Yu Yao, Ella Atkins, Matthew Johnson-Roberson, Ram Vasudevan, Xiaoxiao Du
Pedestrian trajectory prediction is an essential task in robotic applications such as autonomous driving and robot navigation. State-of-the-art trajectory predictors use a conditional variational autoencoder (CVAE) with recurrent neural networks (RNNs) to encode observed trajectories and decode multi-modal future trajectories. This process can suffer from accumulated errors over long prediction horizons (>=2 seconds). This paper presents BiTraP, a goal-conditioned bi-directional multi-modal trajectory prediction method based on the CVAE. BiTraP estimates the goal (end-point) of trajectories and introduces a novel bi-directional decoder to improve longer-term trajectory prediction accuracy. Extensive experiments show that BiTraP generalizes to both first-person view (FPV) and bird's-eye view (BEV) scenarios and outperforms state-of-the-art results by ~10-50%. We also show that different choices of non-parametric versus parametric target models in the CVAE directly influence the predicted multi-modal trajectory distributions. These results provide guidance on trajectory predictor design for robotic applications such as collision avoidance and navigation systems.

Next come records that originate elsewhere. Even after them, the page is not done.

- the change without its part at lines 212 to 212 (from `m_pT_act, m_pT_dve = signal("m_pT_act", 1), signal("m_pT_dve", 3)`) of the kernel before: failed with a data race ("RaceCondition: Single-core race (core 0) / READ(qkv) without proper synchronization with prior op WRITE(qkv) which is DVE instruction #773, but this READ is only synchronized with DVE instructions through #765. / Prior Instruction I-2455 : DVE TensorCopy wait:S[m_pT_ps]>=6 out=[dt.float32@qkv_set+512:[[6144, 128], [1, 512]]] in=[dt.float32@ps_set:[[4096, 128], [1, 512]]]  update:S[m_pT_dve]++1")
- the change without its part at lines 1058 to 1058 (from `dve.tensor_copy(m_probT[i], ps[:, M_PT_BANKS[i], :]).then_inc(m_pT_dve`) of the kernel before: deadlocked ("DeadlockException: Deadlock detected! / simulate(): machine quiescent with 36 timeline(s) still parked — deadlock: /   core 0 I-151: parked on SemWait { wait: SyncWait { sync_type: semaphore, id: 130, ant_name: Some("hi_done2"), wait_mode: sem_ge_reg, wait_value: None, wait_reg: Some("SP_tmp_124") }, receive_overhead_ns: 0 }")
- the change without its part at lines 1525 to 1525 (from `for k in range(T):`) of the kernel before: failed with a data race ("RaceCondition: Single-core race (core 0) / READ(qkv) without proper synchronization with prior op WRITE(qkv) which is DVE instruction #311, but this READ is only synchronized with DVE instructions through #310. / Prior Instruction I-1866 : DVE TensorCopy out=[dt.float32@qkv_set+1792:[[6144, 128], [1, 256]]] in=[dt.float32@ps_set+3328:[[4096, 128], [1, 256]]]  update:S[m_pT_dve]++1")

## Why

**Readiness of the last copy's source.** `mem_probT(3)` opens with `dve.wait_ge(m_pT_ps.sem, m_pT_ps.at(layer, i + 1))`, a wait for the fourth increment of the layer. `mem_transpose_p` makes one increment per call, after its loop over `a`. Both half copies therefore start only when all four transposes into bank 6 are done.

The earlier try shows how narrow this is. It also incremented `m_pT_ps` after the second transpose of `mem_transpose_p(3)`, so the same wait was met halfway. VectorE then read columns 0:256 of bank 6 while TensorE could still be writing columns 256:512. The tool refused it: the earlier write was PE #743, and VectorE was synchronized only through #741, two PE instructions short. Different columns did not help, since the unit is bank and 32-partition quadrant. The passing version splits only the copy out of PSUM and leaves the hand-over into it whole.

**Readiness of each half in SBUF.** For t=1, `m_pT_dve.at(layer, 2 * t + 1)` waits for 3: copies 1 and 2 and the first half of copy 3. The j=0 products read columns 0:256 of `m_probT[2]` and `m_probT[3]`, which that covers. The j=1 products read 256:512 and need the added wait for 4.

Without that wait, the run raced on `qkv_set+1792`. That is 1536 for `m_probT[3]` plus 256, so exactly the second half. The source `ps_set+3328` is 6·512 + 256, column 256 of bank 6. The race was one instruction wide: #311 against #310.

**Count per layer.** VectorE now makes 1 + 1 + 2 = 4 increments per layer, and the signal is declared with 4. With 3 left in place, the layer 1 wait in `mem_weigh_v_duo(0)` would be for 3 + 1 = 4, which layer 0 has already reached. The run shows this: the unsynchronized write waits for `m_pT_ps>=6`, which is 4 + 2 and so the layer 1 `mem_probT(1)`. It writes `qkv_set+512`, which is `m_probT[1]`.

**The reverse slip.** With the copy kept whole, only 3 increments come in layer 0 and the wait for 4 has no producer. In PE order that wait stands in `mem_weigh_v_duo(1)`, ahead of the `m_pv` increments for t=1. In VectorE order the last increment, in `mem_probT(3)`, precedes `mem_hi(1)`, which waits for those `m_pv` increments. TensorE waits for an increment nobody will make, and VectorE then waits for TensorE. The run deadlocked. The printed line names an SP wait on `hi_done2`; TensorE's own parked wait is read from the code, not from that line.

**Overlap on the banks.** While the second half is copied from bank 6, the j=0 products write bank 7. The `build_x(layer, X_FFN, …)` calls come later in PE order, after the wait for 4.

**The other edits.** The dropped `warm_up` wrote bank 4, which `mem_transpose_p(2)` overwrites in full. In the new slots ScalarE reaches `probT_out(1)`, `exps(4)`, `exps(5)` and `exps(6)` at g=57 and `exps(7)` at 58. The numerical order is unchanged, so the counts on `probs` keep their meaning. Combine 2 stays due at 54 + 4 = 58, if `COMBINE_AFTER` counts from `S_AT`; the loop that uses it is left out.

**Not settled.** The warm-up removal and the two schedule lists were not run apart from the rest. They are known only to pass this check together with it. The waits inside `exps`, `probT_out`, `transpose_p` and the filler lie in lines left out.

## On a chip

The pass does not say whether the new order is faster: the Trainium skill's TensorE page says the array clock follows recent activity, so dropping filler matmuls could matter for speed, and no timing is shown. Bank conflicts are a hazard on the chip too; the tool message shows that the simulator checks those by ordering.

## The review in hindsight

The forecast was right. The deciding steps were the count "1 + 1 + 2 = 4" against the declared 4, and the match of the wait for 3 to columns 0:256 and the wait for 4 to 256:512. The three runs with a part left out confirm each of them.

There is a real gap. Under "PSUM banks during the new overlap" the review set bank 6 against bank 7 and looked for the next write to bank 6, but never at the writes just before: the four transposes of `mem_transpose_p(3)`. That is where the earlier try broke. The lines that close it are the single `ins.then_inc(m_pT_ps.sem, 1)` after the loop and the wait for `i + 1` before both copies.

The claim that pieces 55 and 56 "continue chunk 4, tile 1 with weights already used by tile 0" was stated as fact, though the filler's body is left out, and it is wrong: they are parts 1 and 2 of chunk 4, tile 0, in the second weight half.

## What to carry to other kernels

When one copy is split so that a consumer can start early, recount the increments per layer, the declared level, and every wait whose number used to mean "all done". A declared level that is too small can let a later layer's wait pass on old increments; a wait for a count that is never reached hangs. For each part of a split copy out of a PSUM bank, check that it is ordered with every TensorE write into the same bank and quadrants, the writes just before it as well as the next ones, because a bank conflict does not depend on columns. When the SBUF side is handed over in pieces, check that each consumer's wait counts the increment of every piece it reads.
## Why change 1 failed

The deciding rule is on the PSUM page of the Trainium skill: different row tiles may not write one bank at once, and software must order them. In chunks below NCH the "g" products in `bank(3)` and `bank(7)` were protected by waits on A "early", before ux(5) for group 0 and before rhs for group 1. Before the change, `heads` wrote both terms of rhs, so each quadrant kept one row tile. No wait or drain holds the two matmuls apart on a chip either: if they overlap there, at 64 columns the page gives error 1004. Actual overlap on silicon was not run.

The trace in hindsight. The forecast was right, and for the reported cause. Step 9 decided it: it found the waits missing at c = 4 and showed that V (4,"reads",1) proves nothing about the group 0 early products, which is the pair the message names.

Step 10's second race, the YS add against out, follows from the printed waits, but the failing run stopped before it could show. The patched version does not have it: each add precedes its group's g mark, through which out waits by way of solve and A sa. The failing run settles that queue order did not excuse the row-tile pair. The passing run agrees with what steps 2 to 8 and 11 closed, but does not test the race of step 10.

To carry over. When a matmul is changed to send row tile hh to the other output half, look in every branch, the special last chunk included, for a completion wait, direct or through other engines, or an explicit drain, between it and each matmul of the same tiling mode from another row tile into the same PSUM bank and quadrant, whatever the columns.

| Task | Dataset | Metric | Value | Model |
|---|---|---|---|---|
| Trajectory Prediction | JAAD | CF_MSE(1.5) | 4565 | BiTrap-D |
| Trajectory Prediction | JAAD | C_MSE(1.5) | 1105 | BiTrap-D |
| Trajectory Prediction | JAAD | MSE(0.5) | 93 | BiTrap-D |
| Trajectory Prediction | JAAD | MSE(1.0) | 378 | BiTrap-D |
| Trajectory Prediction | JAAD | MSE(1.5) | 1206 | BiTrap-D |
| Trajectory Prediction | PIE | CF_MSE(1.5) | 1949 | Bitrap-D |
| Trajectory Prediction | PIE | C_MSE(1.5) | 481 | Bitrap-D |
| Trajectory Prediction | PIE | MSE(0.5) | 41 | Bitrap-D |
| Trajectory Prediction | PIE | MSE(1.0) | 161 | Bitrap-D |
| Trajectory Prediction | PIE | MSE(1.5) | 511 | Bitrap-D |